Wednesday, August 10, 2011

The Adjustment -- Scott Phillips

WWII (the Big One) is over, and Wayne Ogden, the first-person narrator of The Adjustment, has returned home to Wichita, Kansas. He has a job as head of PR for Collins Aircraft, but he does little actual work. His real job is getting booze, whores, and drugs for his boss, Everett Collins. Sure, it's a great job, but Ogden has a wife, and there's a child on the way. He feels tied down by his responsibilities . As a supply sergeant in the army, he had lots of good things going for himself in the black market, and his side job as a pimp was bringing in even more money. Now he feels he's stagnating.

When threatening letters start to arrive, Ogden doesn't worry as much about them as you or I might, but then Ogden's not like most people. He's amoral. He goes about his killing, whoring, procuring, and everything else with a cheerful countenance and a glad heart. He just wishes he could be doing more of all those things.

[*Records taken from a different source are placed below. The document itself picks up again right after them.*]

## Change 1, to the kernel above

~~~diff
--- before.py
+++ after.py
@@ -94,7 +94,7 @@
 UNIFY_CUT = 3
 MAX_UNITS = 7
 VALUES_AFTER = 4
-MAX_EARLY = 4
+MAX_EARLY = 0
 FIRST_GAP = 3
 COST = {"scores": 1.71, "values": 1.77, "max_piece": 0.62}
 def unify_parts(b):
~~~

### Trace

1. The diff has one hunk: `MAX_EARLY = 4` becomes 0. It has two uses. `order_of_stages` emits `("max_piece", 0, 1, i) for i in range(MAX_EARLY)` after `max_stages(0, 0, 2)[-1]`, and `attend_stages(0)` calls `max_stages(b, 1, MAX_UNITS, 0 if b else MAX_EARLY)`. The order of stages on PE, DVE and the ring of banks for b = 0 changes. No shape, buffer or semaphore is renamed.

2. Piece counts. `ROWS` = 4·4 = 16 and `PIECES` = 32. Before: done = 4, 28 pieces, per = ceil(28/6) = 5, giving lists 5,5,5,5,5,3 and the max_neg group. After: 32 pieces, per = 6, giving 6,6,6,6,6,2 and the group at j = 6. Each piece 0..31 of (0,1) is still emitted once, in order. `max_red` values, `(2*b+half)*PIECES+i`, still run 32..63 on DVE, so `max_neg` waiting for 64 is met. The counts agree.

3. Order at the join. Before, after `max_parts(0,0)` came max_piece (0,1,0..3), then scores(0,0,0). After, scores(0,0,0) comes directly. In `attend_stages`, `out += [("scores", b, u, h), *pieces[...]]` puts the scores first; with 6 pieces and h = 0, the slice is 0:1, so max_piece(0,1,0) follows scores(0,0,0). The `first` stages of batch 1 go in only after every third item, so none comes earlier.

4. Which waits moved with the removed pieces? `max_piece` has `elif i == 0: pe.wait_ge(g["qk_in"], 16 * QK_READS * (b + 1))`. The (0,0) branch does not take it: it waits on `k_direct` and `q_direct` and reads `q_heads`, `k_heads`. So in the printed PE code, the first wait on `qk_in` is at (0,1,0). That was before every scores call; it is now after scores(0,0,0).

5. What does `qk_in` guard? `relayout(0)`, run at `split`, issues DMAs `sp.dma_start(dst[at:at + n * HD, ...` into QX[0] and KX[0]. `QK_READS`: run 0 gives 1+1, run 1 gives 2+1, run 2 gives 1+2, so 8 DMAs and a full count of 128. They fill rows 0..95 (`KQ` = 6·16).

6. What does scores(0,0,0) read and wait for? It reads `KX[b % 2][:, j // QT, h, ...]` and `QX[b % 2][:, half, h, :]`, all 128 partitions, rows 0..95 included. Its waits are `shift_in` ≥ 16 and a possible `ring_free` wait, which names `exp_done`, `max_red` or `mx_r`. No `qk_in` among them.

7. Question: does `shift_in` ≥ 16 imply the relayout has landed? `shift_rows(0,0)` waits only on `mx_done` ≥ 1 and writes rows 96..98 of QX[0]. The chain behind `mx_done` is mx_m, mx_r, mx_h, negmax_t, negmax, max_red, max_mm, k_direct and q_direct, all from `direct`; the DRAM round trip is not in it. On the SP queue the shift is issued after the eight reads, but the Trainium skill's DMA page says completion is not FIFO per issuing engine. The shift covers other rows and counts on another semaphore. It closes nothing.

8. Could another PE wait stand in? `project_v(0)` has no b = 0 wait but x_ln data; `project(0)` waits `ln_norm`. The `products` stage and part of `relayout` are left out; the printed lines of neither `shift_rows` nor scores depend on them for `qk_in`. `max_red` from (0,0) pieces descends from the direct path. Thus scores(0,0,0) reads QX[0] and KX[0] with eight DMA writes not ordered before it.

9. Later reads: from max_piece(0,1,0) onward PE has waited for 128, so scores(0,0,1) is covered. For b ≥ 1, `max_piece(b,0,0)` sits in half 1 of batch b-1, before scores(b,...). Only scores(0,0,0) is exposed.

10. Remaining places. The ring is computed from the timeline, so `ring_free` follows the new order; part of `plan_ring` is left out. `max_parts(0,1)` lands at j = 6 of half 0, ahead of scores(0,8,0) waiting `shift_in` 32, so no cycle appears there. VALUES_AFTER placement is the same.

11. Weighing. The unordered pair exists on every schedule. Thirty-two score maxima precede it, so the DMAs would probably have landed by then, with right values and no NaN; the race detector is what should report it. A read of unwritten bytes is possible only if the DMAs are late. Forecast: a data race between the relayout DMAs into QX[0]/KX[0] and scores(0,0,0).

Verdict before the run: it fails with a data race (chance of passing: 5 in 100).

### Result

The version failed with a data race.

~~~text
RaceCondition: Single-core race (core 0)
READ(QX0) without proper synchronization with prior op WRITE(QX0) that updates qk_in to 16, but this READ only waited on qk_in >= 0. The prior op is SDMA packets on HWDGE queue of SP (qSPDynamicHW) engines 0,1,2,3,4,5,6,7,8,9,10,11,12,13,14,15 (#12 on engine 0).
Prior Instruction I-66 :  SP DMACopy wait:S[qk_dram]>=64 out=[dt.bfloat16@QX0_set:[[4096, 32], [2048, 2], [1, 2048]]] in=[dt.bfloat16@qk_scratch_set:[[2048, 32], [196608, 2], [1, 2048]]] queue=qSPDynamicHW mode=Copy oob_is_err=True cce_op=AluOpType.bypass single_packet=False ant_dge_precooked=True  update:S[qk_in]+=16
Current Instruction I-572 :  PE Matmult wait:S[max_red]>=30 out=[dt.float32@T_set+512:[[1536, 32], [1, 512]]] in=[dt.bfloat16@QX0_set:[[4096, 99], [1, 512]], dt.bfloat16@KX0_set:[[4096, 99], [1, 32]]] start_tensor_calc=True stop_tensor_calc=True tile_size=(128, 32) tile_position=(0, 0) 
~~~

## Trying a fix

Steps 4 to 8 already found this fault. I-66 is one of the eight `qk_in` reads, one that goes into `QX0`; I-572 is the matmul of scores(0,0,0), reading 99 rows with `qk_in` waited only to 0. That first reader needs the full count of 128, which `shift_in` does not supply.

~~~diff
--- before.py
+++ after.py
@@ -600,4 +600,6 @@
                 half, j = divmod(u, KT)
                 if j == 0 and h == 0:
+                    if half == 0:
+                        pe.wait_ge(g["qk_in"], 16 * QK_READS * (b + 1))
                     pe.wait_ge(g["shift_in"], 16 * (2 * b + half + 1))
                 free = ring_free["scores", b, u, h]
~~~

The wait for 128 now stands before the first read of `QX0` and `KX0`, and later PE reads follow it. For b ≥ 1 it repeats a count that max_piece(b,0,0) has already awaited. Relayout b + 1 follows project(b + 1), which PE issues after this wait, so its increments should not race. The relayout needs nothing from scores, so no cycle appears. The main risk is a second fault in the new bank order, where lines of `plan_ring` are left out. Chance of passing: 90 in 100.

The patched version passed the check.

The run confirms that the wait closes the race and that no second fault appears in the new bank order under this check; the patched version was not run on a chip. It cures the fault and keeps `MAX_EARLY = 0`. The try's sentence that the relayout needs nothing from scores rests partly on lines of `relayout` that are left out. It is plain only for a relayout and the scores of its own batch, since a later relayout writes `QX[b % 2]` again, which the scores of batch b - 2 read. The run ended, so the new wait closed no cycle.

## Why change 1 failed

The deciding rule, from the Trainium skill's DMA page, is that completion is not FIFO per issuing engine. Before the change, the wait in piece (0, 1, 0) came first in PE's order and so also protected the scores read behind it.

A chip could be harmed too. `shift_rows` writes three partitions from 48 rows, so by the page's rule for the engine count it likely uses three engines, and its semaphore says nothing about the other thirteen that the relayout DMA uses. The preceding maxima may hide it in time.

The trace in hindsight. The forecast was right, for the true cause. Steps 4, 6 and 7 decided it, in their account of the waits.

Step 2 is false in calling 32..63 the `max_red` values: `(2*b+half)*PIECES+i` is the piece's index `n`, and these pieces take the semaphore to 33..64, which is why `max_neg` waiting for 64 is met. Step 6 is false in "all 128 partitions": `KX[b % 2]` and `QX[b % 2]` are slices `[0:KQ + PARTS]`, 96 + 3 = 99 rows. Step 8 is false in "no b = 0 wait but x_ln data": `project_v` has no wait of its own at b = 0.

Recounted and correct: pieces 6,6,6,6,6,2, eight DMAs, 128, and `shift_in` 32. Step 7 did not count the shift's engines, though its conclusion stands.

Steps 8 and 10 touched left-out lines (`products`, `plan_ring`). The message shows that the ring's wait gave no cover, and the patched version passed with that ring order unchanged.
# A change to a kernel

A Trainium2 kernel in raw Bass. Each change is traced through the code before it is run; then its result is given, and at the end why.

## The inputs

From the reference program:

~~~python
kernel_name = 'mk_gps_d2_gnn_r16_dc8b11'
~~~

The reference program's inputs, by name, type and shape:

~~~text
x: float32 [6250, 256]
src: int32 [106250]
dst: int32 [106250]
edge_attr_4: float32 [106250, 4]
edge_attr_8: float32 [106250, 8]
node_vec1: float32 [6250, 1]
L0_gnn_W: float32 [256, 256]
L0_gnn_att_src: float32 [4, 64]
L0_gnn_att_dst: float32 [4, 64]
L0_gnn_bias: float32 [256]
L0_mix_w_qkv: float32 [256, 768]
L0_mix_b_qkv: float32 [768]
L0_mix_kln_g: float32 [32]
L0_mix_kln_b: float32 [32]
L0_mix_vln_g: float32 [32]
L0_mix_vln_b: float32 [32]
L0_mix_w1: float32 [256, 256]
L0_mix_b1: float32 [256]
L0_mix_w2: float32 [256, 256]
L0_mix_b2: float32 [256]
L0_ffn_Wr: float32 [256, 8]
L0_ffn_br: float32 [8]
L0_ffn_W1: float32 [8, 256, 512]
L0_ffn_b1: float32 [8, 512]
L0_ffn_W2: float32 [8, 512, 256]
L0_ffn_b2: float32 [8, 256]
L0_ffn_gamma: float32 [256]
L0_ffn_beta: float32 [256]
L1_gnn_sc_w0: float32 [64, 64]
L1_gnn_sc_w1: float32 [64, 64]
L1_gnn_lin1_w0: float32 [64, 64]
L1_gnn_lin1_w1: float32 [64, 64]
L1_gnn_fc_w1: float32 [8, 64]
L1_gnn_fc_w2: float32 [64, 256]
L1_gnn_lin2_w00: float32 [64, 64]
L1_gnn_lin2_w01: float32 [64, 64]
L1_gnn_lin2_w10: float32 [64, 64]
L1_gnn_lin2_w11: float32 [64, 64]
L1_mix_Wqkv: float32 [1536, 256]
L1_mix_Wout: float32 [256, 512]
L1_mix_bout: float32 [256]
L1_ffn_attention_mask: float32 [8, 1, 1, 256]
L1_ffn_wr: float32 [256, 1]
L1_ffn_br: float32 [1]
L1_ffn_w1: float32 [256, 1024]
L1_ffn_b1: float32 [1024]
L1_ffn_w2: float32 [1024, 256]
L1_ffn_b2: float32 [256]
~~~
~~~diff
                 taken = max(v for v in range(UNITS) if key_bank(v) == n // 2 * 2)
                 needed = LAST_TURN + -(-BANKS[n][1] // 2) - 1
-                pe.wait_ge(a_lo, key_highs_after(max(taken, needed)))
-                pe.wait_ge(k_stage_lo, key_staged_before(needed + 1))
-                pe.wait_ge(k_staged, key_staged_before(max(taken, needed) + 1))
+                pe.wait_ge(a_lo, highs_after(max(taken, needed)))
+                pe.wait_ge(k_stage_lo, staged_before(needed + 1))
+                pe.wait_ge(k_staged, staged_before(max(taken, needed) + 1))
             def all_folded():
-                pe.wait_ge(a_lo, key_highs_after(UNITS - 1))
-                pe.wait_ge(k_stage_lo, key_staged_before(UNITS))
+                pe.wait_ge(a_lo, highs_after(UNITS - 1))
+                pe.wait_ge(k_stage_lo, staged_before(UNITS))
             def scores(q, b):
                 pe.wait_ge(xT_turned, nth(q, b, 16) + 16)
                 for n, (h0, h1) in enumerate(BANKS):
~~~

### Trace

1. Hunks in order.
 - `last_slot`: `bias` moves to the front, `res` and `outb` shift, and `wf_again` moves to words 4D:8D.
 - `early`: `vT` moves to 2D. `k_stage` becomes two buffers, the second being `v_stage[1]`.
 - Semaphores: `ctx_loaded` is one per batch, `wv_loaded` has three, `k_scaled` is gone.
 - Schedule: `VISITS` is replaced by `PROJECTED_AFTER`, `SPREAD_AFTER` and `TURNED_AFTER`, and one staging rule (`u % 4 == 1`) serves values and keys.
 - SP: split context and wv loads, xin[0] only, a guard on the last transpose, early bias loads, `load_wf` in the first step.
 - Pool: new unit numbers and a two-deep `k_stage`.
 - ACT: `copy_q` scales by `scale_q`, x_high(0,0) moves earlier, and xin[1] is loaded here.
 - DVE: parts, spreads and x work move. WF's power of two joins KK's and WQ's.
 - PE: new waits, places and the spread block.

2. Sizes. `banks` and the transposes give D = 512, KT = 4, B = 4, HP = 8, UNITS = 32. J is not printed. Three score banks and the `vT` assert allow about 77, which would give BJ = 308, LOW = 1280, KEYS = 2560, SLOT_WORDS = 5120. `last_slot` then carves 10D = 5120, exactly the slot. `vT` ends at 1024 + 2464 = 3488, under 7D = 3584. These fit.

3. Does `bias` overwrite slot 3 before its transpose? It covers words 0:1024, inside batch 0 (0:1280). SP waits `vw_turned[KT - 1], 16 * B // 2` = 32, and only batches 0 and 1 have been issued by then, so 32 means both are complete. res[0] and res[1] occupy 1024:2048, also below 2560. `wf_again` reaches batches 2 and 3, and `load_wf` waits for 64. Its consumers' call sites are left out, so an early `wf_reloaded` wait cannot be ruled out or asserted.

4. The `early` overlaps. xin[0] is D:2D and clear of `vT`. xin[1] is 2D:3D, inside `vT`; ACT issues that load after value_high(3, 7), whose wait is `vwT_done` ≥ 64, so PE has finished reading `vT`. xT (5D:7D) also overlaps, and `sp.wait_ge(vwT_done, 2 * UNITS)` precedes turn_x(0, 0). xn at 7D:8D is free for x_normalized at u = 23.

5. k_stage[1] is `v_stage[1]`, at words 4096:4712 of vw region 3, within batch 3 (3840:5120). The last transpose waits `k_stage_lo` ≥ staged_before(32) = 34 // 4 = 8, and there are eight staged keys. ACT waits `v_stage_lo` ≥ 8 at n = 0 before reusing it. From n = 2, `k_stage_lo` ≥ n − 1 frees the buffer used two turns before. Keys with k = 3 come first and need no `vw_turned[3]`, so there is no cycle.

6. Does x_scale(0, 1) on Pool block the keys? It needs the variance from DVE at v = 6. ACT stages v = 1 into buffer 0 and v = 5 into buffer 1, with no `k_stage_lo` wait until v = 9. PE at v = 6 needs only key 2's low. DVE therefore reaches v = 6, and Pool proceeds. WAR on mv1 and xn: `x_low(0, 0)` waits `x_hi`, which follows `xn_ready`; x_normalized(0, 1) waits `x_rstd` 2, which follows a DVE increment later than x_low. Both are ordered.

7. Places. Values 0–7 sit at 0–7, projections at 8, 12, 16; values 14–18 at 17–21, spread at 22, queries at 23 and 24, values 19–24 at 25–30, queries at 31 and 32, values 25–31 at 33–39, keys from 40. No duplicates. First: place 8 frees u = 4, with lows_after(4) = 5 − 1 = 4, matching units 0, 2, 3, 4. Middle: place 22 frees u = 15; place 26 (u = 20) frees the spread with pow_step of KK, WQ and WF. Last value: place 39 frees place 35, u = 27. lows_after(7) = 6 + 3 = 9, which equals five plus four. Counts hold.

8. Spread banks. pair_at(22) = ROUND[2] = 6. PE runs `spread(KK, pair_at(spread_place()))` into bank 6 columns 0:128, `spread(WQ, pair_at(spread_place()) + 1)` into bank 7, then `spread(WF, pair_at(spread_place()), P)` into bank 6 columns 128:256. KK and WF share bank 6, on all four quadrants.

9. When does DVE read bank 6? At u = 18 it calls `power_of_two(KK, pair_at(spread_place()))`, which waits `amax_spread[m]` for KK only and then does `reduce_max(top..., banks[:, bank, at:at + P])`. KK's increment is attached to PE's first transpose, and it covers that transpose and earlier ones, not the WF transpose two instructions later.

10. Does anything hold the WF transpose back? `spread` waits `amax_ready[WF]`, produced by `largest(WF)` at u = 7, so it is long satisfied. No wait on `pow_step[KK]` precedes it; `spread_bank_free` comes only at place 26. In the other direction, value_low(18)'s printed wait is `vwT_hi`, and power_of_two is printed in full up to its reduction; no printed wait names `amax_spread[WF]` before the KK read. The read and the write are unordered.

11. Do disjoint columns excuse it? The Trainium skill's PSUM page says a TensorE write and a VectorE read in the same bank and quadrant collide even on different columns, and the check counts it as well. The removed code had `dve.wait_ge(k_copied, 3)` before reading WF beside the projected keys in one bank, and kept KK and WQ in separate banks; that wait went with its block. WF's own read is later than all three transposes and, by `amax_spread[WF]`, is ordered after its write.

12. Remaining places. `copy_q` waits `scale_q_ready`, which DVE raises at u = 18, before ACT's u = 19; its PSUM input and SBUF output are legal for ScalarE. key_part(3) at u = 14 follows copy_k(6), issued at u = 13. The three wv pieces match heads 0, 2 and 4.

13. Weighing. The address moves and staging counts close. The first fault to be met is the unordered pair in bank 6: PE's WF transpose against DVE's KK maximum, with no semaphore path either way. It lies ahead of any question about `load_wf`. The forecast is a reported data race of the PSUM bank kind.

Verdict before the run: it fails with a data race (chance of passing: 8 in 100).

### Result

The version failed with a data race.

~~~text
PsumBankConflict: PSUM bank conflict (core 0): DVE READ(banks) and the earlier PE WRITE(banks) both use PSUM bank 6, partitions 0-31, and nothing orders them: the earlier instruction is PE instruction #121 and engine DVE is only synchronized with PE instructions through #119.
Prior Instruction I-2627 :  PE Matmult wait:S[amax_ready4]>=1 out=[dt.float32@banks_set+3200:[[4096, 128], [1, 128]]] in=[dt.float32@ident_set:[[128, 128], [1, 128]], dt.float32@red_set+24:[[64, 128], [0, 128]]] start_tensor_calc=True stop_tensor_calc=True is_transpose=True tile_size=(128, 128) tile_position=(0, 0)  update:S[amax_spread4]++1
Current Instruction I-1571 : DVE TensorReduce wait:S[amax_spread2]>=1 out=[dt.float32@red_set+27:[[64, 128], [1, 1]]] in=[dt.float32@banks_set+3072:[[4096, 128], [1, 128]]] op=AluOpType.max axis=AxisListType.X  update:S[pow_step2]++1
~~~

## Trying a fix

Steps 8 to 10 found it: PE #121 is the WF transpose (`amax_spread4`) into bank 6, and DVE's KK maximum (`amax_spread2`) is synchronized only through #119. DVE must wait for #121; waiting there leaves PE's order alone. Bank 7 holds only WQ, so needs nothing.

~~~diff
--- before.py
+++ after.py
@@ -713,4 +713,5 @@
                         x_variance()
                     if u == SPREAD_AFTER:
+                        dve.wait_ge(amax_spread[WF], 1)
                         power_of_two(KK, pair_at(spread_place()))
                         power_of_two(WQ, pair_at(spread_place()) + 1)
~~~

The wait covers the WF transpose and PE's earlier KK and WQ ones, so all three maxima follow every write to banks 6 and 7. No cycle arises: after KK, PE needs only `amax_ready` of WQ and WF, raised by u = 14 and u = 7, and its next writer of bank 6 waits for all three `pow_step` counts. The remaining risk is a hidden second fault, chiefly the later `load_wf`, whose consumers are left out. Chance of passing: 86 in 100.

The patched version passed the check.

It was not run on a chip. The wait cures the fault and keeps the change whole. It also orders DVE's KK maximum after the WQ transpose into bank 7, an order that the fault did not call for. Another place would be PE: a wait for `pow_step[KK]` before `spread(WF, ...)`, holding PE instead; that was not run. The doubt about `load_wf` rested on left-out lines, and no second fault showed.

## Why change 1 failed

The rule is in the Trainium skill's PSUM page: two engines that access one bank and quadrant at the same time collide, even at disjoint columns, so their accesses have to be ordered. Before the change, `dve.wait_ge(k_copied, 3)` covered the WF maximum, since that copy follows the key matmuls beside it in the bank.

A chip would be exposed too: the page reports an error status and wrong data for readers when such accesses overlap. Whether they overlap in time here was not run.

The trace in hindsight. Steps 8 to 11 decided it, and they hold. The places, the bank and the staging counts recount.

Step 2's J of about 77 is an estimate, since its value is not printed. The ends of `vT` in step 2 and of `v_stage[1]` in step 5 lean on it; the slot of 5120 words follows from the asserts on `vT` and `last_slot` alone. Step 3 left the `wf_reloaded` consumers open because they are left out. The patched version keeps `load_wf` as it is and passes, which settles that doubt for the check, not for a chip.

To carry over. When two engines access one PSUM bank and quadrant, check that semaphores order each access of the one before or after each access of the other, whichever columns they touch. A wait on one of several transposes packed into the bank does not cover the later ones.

Just about every character in The Adjustment is as despicable as Ogden. The world he lives in is full of losers, boozers, whores, and people who'd shoot their own mothers if the price was right. And it would be easy to get it right.

Phillips orchestrates all of this perfectly, and it's great reading if you like this kind of thing, as I know you do. It's like an old Gold Medal novel, but with more explicit sex.

One interesting thing. Be sure to read the jacket flap copy. Either whoever wrote it hadn't read the book, or someone's having us on. I report, you decide.